Garfield won a narrow victory over Hancock by forty thousand votes, although he still did not win a majority of the popular vote. But less than four months into his presidency, events pushed civil service reform on the fast track. On July 2, 1881, Charles Guiteau shot and killed Garfield, allegedly uttering at the time, “I am a Stalwart of Stalwarts!” Guiteau himself had wanted to be rewarded for his political support—he had written a speech for the Garfield campaign—with an ambassadorship to France. His actions at the time were largely blamed on the spoils system, prompting more urgent cries for change.
The Assassination of a President
I executed
the Divine command.
And Garfield did remove,
To save my party,
and my country
From the bitter fate of War.—Charles Guiteau
Charles Guiteau was a lawyer and supporter of the Republican Party, although not particularly well known in either area. But he gave a few speeches, to modest crowds, in support of the Republican nominee James Garfield, and ultimately deluded himself that his speeches influenced the country enough to cause Garfield’s victory. After the election, Guiteau immediately began pressuring the new president, requesting a post as ambassador. When his queries went unanswered, Guiteau, out of money and angry that his supposed help had been ignored, planned to kill the president.
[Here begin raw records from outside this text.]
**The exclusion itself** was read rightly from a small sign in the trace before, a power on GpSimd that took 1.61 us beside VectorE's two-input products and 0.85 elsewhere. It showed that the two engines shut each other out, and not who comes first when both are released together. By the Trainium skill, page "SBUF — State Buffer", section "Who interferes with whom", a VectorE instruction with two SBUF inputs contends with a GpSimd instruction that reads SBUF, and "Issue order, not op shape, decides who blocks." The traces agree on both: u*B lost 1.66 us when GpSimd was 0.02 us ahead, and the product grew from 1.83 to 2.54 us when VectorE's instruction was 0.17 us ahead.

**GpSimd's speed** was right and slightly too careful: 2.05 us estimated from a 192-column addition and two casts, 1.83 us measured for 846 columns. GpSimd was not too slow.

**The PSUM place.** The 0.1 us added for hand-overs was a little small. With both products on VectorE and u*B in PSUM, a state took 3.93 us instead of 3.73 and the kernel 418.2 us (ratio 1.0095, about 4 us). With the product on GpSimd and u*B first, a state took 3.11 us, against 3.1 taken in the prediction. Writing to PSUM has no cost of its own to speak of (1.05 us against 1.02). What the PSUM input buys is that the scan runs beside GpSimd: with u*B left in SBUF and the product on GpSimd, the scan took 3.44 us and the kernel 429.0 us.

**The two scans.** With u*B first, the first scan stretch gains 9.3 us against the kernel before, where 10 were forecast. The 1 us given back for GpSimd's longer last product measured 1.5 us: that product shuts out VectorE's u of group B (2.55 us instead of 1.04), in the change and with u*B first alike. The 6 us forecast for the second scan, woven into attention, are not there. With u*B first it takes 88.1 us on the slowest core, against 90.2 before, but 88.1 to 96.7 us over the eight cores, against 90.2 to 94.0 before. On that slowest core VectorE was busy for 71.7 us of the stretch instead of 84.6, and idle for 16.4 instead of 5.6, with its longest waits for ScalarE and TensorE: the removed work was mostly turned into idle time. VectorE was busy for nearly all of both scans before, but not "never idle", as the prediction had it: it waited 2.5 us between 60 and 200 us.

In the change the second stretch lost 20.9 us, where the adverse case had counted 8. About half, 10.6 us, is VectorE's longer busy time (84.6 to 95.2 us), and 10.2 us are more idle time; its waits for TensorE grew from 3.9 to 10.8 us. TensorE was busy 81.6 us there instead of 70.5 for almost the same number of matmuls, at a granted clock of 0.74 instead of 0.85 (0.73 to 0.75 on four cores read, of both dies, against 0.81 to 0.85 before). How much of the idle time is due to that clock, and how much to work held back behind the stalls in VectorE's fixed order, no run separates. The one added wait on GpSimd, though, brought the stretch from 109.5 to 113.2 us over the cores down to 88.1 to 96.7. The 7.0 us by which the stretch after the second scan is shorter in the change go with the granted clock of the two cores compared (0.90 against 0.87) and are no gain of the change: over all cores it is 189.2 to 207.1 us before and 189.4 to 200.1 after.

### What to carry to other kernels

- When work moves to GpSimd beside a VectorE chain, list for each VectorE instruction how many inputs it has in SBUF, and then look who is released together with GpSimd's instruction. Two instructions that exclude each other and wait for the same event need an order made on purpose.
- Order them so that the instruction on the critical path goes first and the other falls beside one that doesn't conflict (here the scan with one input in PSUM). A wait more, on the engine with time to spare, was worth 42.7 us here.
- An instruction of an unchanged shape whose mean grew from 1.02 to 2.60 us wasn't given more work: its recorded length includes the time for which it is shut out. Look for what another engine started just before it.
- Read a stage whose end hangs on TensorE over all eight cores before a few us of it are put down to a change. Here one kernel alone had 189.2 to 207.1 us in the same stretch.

He spent significant time planning his attack and considered weapons as diverse as dynamite and a stiletto before deciding on a gun, stating, “I wanted it done in an American manner.” He followed the president around the Capitol and let several opportunities pass, unwilling to kill Garfield in front of his wife or son. Frustrated with himself, Guiteau recommitted to the plan and wrote a letter to the White House, explaining how this act would “unite the Republican Party and save the Republic.”
Guiteau shot the president from behind and continued to shoot until police grabbed him and hauled him away. He went to jail, and, the following November after Garfield had died, he stood trial for murder. His poor mental health, which had been evident for some time, led to eccentric courtroom behavior that the newspapers eagerly reported and the public loved. He defended his case with a poem that used religious imagery and suggested that God had ordered him to commit the murder. He defended himself in court by saying, “The doctors killed Garfield, I just shot him.” While this, in fact, was true, it did not save him. Guiteau was convicted and hanged in the summer of 1882.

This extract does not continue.